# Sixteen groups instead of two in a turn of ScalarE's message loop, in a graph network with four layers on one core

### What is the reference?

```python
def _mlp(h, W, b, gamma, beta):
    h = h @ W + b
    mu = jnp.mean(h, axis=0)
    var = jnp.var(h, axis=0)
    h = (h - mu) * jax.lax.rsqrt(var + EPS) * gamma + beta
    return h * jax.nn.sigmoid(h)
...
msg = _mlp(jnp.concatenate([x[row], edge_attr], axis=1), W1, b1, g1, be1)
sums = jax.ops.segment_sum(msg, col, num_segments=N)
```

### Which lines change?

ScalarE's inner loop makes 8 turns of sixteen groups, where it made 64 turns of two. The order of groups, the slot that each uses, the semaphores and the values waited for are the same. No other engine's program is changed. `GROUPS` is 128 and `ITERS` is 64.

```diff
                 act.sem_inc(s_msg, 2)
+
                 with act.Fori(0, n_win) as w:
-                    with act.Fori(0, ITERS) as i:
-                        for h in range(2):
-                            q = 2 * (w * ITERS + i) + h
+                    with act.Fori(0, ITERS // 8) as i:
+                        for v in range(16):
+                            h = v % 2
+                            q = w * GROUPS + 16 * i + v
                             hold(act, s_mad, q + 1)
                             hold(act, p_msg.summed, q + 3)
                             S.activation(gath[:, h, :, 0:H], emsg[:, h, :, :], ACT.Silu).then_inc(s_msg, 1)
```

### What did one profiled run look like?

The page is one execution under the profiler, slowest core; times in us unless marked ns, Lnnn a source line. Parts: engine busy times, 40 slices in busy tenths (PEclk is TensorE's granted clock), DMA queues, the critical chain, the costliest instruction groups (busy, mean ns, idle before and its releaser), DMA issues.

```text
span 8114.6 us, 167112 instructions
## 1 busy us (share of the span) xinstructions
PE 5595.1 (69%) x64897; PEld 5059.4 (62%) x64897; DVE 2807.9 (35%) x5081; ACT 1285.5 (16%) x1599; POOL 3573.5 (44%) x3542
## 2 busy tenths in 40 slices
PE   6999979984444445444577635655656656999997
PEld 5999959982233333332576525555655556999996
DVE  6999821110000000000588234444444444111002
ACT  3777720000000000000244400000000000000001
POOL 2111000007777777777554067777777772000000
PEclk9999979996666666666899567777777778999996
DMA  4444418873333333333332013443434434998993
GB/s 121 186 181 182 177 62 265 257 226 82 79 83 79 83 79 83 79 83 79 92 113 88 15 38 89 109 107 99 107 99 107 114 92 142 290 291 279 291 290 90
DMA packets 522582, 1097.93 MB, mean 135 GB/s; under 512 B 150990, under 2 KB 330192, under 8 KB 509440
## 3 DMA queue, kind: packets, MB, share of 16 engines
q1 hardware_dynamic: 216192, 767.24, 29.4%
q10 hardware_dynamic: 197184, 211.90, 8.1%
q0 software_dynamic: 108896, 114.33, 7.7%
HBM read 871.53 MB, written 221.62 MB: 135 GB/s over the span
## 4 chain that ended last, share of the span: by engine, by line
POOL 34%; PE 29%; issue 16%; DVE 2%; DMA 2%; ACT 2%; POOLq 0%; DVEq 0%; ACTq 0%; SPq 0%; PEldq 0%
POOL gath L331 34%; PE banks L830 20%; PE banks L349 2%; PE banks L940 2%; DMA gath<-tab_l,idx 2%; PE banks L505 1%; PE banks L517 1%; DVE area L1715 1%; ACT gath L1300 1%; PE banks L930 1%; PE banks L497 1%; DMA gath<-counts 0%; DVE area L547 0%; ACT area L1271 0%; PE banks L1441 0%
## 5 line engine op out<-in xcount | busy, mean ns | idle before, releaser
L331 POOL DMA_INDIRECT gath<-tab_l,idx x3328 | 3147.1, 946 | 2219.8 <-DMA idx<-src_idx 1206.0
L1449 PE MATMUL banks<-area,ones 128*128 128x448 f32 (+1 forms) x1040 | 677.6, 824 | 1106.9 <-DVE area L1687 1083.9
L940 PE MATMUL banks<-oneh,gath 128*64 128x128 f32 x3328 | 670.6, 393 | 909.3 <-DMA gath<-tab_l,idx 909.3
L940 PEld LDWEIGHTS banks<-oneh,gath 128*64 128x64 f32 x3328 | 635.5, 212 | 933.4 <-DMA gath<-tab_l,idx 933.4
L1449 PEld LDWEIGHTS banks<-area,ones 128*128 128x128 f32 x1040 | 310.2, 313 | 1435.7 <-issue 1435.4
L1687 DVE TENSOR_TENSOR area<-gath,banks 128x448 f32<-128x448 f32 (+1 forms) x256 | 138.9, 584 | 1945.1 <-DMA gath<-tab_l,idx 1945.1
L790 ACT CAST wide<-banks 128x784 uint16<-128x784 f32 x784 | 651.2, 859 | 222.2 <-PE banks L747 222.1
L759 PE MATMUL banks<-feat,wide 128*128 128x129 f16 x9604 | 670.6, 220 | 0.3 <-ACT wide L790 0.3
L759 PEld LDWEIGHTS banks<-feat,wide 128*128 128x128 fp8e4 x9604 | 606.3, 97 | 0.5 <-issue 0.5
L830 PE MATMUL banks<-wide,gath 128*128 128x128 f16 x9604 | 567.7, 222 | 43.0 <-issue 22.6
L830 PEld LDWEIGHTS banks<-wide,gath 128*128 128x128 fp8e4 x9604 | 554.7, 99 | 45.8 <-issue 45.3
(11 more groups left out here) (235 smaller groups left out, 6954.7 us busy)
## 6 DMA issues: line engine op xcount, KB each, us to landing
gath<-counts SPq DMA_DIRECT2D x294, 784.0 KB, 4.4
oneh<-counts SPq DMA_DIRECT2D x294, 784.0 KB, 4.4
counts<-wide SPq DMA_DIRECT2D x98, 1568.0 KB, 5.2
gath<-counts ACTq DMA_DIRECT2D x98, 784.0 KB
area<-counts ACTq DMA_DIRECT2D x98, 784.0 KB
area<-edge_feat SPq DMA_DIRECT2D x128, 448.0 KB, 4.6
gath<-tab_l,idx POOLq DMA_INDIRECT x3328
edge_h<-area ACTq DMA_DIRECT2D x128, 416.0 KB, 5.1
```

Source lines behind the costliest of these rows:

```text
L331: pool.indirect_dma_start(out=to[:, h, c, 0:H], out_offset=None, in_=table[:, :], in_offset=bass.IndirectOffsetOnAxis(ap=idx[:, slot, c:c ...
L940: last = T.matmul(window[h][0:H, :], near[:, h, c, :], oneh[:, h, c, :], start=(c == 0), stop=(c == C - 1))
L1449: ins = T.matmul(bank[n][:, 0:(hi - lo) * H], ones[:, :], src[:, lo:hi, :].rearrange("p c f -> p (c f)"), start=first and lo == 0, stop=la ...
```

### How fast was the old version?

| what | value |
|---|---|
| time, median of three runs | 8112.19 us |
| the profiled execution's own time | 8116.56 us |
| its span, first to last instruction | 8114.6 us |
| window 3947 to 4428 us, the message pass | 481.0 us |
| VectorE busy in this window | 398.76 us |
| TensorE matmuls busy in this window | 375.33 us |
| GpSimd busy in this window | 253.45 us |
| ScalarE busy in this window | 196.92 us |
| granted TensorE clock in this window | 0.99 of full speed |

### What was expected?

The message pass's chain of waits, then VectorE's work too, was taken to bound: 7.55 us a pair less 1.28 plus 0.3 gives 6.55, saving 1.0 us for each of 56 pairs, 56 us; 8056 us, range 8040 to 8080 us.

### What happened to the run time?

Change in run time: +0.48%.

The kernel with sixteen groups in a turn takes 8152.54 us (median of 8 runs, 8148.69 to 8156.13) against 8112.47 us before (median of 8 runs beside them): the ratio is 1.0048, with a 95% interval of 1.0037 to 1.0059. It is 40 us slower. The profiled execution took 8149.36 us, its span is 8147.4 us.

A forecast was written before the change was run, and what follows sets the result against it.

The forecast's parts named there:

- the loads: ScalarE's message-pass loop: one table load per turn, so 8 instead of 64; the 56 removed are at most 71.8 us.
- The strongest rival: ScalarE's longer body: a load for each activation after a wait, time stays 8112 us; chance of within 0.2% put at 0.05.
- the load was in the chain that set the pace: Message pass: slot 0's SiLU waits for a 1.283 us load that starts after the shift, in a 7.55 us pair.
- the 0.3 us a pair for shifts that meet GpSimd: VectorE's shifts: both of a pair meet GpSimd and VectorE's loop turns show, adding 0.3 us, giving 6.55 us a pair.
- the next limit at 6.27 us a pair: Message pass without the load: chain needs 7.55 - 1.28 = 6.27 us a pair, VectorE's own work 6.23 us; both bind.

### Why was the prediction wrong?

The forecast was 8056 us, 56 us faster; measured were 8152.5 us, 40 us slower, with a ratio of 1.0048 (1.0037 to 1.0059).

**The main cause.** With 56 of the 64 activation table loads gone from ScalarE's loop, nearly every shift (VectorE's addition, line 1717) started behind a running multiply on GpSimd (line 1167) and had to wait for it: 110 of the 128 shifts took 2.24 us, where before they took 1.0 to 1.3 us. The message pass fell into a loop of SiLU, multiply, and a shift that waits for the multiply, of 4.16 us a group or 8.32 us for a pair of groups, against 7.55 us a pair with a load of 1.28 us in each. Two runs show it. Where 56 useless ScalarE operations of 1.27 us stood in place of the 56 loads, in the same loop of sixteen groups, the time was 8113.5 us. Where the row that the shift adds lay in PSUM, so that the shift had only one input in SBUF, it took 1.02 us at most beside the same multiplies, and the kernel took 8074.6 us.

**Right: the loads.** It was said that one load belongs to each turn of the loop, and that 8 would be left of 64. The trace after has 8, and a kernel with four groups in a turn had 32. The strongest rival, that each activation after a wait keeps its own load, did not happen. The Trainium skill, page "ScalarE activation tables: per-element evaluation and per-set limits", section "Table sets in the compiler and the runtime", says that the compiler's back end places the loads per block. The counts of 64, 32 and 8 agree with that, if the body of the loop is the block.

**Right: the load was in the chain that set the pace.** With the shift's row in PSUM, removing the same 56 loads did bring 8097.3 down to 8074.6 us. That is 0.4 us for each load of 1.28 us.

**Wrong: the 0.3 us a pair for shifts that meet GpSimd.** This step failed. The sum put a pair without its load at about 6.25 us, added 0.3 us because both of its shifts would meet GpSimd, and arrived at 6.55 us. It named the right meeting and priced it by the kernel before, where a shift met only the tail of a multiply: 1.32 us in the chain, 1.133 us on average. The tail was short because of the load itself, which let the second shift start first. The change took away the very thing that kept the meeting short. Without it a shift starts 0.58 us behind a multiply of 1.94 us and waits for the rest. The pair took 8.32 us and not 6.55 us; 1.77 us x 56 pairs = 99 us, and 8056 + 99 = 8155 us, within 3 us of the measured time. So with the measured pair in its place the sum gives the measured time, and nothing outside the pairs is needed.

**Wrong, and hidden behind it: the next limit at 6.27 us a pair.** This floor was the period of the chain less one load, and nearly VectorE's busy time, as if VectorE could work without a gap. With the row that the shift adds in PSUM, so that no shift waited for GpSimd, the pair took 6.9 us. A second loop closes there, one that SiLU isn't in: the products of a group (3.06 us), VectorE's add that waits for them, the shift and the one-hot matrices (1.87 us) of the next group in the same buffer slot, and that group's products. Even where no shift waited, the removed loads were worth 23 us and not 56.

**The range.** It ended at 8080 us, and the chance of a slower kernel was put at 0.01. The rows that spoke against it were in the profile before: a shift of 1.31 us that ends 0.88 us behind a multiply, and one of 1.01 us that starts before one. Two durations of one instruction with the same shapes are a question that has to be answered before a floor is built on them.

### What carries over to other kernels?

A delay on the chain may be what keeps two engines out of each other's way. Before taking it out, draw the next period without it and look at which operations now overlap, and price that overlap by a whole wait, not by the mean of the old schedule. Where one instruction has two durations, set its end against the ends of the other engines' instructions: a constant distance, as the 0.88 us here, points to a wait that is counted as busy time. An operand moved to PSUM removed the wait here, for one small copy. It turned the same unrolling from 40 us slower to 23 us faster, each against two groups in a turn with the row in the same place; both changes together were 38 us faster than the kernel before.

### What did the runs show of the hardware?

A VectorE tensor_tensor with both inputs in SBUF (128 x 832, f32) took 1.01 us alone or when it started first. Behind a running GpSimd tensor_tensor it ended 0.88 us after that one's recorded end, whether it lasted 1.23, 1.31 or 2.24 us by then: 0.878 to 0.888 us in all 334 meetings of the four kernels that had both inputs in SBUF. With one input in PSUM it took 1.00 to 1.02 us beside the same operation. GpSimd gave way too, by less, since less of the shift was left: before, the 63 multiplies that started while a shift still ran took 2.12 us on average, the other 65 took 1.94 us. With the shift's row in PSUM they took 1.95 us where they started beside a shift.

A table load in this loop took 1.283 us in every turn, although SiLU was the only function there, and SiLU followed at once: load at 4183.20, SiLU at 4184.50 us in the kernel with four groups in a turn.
********
> _Task to complete_
Where in the entries does the word "slices" occur? Copy out each line that has it.

> _Solution to this exercise_
The page is one execution under the profiler, slowest core; times in us unless marked ns, Lnnn a source line. Parts: engine busy times, 40 slices in busy tenths (PEclk is TensorE's granted clock), DMA queues, the critical chain, the costliest instruction groups (busy, mean ns, idle before and its releaser), DMA issues.
## 2 busy tenths in 40 slices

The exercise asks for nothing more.